Опушка выглядела также, как всегда. Оборотень постоял в тени раскидистого дуба, любуясь простым и таким уже родным пейзажем. Внизу, поодаль от лачуги, весело шумел ручей, в котором Алонсо всеми правдами и неправдами добывал себе рыбу. Он не спускался своими ногами по крутому откосу, для этих целей старик где-то раздобыл механическую, дымящую как целый фосфорный завод, ступу. Прикрыв глаза, Эрид чему-то улыбнулся, а затем, перехватив поудобнее заячью тушку с мягкой бурой шерстью, вошёл в дом.
Стоило переступить порог и кинуть взгляд на лавку, служившую постелью рыбаку, как он понял: Алонсо не спит. Бурый заяц шмякнулся на бревенчатый пол, и мёртвым глазом укорял: его гибель оказалась напрасной.
Алонсо лежал с проломленной головой. Молодой человек бездумно схватил его за запястье, зная, что никакого пульса там нет, но всё равно отчаянно пытался обнаружить хоть искорку жизни. Бесполезно.
Судя по положению тела и всклоченной бороде, старик умер не во сне, а пытаясь защитить себя и свой дом. Его пожитки были разбросаны в беспорядке, а несколько фигурок животных, которые рыбак вырезал от скуки из дерева, валялись на полу. Эрид догадывался, что именно здесь искали грабители, и от этого камень на сердце тяжелел с каждой секундой: оборотень сам принёс сокровища в лачугу. И не важно, что он потом с ними сделал.
Мужчина опустился на пол, уткнулся головой в колени и сжал кулаки. Ярости не было. Появилась лишь цель: найти и истребить тех, кто это сделал. Не появилось также и слёз — лишь ощущение, что из сердца вырвали кусок мяса, и ничто уже не сможет заменить утерянный фрагмент. Здесь не получится пришить кусок железа, как это сделали с рукой лорд-адмирала.
Он сидел так какое-то время, не шевелясь и почти не дыша. Волосы закрыли лицо, сквозь них полосками просачивался тёплый утренний свет. Птицы продолжали щебетать. Мир для них ничуть не изменился.
Эрид собрался и встал на ноги. Предстояло многое сделать. Первым делом он уложил старика ровно, пригладил растрёпанные волосы и бороду. Из железного кувшина, в котором стояли сухие ветки, выбрал самую раскидистую дубовую ветвь с потемневшими листьями, и положил её на грудь Алонсо.

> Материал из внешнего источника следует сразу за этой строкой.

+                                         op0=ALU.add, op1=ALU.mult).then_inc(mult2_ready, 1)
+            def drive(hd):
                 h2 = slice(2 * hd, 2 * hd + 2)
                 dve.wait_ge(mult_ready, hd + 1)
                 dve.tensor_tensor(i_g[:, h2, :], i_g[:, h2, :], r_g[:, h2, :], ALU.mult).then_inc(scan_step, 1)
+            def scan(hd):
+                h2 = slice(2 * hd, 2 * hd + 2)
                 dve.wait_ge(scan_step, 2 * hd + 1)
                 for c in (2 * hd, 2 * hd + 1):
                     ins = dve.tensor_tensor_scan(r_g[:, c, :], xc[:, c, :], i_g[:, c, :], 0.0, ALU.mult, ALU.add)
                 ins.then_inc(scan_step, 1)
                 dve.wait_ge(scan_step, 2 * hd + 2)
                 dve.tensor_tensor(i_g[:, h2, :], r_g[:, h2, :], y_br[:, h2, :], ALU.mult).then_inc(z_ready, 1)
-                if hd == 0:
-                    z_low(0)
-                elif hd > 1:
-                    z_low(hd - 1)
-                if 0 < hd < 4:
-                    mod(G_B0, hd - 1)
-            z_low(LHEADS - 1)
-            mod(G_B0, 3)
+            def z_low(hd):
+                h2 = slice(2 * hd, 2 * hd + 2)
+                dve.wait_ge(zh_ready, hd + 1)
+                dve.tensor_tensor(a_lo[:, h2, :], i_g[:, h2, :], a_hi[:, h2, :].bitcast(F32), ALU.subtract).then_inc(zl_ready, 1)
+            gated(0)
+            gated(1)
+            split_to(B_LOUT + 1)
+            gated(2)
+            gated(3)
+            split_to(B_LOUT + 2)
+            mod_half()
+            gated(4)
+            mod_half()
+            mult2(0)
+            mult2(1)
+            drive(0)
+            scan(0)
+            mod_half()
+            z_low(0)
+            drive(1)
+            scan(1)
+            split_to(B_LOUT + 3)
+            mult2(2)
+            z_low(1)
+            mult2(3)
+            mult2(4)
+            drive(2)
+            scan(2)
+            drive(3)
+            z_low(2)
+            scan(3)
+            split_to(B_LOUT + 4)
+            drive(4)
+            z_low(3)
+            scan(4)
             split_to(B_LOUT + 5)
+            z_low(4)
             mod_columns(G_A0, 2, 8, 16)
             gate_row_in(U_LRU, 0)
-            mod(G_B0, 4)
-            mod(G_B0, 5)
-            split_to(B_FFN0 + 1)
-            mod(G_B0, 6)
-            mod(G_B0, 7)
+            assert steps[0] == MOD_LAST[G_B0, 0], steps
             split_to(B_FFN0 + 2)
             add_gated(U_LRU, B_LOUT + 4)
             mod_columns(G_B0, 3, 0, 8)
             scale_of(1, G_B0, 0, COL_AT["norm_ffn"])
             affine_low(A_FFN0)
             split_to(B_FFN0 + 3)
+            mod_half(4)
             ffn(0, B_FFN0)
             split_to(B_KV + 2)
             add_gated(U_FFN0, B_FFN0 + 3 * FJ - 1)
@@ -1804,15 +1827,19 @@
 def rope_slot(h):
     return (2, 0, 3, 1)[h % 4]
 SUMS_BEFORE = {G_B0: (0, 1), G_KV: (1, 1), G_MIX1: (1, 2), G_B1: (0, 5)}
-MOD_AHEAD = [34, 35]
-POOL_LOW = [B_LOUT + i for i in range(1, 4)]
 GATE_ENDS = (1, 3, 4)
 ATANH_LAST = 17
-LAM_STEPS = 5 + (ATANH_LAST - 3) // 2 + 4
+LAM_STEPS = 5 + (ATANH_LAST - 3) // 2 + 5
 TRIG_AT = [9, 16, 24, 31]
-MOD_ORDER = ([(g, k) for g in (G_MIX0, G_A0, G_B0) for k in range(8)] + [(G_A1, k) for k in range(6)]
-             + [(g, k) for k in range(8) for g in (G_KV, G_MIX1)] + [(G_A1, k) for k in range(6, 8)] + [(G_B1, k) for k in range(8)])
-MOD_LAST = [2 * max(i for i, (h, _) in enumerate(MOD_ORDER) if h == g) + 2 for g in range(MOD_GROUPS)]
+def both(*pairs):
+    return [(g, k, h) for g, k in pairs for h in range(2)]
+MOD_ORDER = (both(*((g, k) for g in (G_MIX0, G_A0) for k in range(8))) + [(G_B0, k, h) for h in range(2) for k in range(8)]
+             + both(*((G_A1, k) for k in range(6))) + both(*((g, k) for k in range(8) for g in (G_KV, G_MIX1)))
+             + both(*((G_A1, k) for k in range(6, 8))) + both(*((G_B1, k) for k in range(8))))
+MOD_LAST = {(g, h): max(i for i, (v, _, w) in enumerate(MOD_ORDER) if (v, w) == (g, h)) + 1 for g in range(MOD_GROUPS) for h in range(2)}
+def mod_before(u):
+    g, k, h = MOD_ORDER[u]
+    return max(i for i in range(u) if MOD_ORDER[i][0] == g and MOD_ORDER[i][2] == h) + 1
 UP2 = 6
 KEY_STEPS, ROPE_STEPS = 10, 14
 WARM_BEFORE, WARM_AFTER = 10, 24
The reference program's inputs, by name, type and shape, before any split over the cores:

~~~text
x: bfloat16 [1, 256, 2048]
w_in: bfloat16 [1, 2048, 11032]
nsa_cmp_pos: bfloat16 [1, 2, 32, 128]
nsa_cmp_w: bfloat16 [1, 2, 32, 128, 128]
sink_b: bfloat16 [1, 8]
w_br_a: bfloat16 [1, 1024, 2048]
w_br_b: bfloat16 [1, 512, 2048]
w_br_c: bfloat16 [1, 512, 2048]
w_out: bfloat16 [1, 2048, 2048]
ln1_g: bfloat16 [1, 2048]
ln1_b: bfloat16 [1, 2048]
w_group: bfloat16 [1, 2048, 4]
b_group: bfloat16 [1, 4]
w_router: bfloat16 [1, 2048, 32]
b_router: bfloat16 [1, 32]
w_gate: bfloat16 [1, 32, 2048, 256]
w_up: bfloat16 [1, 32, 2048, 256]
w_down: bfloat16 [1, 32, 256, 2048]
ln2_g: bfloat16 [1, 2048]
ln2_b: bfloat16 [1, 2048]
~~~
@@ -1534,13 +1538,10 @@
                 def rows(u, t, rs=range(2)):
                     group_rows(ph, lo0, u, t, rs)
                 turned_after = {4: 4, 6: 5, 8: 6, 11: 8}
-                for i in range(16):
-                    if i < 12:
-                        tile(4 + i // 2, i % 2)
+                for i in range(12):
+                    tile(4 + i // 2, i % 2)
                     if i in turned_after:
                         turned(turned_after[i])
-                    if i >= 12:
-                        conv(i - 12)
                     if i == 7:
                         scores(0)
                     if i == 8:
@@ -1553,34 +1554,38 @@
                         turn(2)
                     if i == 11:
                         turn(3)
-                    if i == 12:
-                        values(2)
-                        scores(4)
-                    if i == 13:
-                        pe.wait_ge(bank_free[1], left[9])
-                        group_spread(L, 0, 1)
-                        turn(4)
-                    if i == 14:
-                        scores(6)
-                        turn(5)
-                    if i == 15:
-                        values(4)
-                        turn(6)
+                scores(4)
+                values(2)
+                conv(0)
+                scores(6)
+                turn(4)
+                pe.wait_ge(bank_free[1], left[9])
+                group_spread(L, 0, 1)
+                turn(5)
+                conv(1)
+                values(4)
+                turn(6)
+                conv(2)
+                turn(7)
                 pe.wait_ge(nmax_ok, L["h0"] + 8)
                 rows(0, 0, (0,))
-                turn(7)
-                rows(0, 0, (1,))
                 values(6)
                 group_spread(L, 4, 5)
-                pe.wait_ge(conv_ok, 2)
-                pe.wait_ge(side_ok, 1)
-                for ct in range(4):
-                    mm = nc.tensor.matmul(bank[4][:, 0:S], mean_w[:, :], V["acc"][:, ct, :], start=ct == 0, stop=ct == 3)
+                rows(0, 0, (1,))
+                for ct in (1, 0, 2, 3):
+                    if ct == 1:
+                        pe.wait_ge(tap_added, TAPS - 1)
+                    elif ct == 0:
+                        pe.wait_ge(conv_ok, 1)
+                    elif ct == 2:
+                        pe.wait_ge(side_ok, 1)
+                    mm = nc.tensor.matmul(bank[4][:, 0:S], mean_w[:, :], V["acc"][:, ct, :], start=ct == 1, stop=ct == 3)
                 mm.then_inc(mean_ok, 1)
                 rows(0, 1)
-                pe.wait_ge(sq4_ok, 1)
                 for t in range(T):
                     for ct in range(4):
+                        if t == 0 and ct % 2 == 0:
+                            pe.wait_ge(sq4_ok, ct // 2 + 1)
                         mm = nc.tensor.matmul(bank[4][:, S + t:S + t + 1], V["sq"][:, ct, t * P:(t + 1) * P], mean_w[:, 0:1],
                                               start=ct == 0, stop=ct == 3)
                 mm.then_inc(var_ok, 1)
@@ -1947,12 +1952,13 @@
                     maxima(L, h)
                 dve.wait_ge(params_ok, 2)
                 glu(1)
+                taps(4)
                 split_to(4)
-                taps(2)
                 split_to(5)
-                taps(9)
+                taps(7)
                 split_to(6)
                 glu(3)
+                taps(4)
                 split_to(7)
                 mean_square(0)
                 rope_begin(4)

Эрид не знал, каким образом его друг желал быть похороненным. Скорее всего, это его не заботило, как и многие вещи, которые другие привыкли считать важными. Люди имели обыкновение омывать и закапывать своих покойников, а между делом — читать молитвы и приглашать священника. Чем знатнее был мертвец, тем пышнее его провожали на кладбище или в фамильный склеп. Смерть драконов куда проще: они просто обращались камнем. Никто не отпевал их и не устраивал тризны.